Give back exactly the stretch of data below from the line holding "the last denominators/invert/gated." through the line holding "loses the wait", both ends included, and leave the remaining lines out.

Stored records –
____________________

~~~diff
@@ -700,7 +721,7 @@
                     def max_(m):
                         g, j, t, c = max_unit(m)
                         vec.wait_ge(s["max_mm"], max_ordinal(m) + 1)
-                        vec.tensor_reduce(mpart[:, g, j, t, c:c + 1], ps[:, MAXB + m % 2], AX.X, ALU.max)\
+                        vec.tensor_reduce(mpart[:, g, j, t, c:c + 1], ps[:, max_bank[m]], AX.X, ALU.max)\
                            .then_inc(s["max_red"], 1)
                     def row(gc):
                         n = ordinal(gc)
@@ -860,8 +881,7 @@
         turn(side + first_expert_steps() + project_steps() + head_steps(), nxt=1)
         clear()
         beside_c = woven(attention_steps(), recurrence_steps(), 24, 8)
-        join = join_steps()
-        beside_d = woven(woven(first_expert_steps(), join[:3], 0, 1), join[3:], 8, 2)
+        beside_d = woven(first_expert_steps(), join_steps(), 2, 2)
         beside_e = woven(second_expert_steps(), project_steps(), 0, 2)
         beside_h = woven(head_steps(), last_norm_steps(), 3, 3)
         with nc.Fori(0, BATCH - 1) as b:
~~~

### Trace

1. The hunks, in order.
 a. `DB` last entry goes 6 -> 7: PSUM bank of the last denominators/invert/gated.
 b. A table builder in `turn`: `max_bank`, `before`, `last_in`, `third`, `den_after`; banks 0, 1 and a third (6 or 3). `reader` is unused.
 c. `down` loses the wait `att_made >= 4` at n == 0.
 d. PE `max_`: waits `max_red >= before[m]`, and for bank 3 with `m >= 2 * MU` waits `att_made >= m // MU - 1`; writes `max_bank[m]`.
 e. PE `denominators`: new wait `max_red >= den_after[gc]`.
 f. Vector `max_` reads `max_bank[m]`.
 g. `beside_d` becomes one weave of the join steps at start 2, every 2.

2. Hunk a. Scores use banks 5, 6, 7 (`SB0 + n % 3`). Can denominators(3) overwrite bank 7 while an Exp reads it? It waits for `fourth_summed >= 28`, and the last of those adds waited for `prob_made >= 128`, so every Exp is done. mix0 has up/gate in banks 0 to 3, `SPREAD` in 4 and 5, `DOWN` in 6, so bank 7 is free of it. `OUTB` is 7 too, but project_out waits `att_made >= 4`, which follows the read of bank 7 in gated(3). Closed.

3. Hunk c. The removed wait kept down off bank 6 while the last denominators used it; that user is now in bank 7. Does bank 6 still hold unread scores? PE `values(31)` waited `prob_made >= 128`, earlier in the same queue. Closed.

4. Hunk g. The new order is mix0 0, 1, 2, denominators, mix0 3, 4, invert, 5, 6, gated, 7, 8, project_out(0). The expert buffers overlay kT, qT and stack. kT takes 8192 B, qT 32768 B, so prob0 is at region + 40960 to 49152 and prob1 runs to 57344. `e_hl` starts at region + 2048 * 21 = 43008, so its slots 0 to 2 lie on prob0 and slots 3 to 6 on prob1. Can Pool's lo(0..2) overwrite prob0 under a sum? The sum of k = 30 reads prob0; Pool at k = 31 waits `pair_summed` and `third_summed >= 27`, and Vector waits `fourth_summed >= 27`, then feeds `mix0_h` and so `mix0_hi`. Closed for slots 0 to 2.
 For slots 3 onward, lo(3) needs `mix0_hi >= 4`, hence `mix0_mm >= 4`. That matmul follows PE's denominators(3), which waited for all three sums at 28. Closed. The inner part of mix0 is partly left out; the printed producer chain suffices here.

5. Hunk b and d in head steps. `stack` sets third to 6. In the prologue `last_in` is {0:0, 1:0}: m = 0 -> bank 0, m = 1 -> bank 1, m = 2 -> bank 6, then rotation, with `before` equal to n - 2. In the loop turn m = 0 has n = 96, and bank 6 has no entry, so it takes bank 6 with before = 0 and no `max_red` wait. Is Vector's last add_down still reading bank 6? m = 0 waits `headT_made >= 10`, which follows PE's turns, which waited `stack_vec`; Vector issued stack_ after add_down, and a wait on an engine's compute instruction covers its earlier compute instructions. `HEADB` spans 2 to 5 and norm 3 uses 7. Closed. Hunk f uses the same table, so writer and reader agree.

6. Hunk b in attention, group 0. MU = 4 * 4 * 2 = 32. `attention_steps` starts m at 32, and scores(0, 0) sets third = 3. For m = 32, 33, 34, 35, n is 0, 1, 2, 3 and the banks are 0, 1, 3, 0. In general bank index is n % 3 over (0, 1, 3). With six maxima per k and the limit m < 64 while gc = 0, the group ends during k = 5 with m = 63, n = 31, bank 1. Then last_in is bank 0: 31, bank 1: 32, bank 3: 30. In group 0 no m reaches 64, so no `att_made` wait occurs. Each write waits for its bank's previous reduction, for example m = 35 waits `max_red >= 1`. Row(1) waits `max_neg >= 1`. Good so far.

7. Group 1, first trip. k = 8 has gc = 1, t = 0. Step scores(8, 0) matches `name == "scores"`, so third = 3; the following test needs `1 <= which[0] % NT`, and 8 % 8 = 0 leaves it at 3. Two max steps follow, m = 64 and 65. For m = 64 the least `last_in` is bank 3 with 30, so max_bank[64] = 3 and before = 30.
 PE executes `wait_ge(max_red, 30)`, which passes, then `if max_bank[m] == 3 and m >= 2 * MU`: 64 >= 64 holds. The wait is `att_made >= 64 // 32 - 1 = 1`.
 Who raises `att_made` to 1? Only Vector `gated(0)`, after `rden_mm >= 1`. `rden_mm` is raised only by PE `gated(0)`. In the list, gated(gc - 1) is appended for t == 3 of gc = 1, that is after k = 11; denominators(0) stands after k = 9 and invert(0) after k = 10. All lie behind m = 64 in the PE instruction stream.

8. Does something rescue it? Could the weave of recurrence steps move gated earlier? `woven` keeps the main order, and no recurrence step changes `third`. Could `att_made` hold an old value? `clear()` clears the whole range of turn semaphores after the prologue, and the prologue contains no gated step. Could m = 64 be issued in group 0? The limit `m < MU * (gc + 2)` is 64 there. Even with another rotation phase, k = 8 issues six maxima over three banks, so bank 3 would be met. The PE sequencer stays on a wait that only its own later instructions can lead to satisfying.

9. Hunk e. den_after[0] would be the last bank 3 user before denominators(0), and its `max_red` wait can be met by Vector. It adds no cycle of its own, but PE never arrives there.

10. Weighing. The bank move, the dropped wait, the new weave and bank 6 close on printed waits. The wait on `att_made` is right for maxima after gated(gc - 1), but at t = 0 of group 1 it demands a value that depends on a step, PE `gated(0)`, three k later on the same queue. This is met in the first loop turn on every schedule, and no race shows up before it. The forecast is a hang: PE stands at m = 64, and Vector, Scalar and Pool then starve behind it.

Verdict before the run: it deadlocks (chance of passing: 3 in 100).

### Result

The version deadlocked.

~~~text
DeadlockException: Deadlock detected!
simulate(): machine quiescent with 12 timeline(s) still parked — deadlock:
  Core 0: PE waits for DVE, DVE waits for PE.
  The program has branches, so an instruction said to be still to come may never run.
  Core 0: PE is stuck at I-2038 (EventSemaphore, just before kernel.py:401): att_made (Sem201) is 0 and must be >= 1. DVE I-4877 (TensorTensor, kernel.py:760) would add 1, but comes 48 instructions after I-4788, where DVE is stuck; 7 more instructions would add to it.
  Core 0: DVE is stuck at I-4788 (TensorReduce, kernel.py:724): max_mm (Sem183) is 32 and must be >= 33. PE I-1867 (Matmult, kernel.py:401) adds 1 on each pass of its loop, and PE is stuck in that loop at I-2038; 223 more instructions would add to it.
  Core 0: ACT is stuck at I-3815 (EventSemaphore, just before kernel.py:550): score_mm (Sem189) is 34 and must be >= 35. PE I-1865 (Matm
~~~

____________________

TASK OUTPUT –
 a. `DB` last entry goes 6 -> 7: PSUM bank of the last denominators/invert/gated.
 b. A table builder in `turn`: `max_bank`, `before`, `last_in`, `third`, `den_after`; banks 0, 1 and a third (6 or 3). `reader` is unused.
 c. `down` loses the wait `att_made >= 4` at n == 0.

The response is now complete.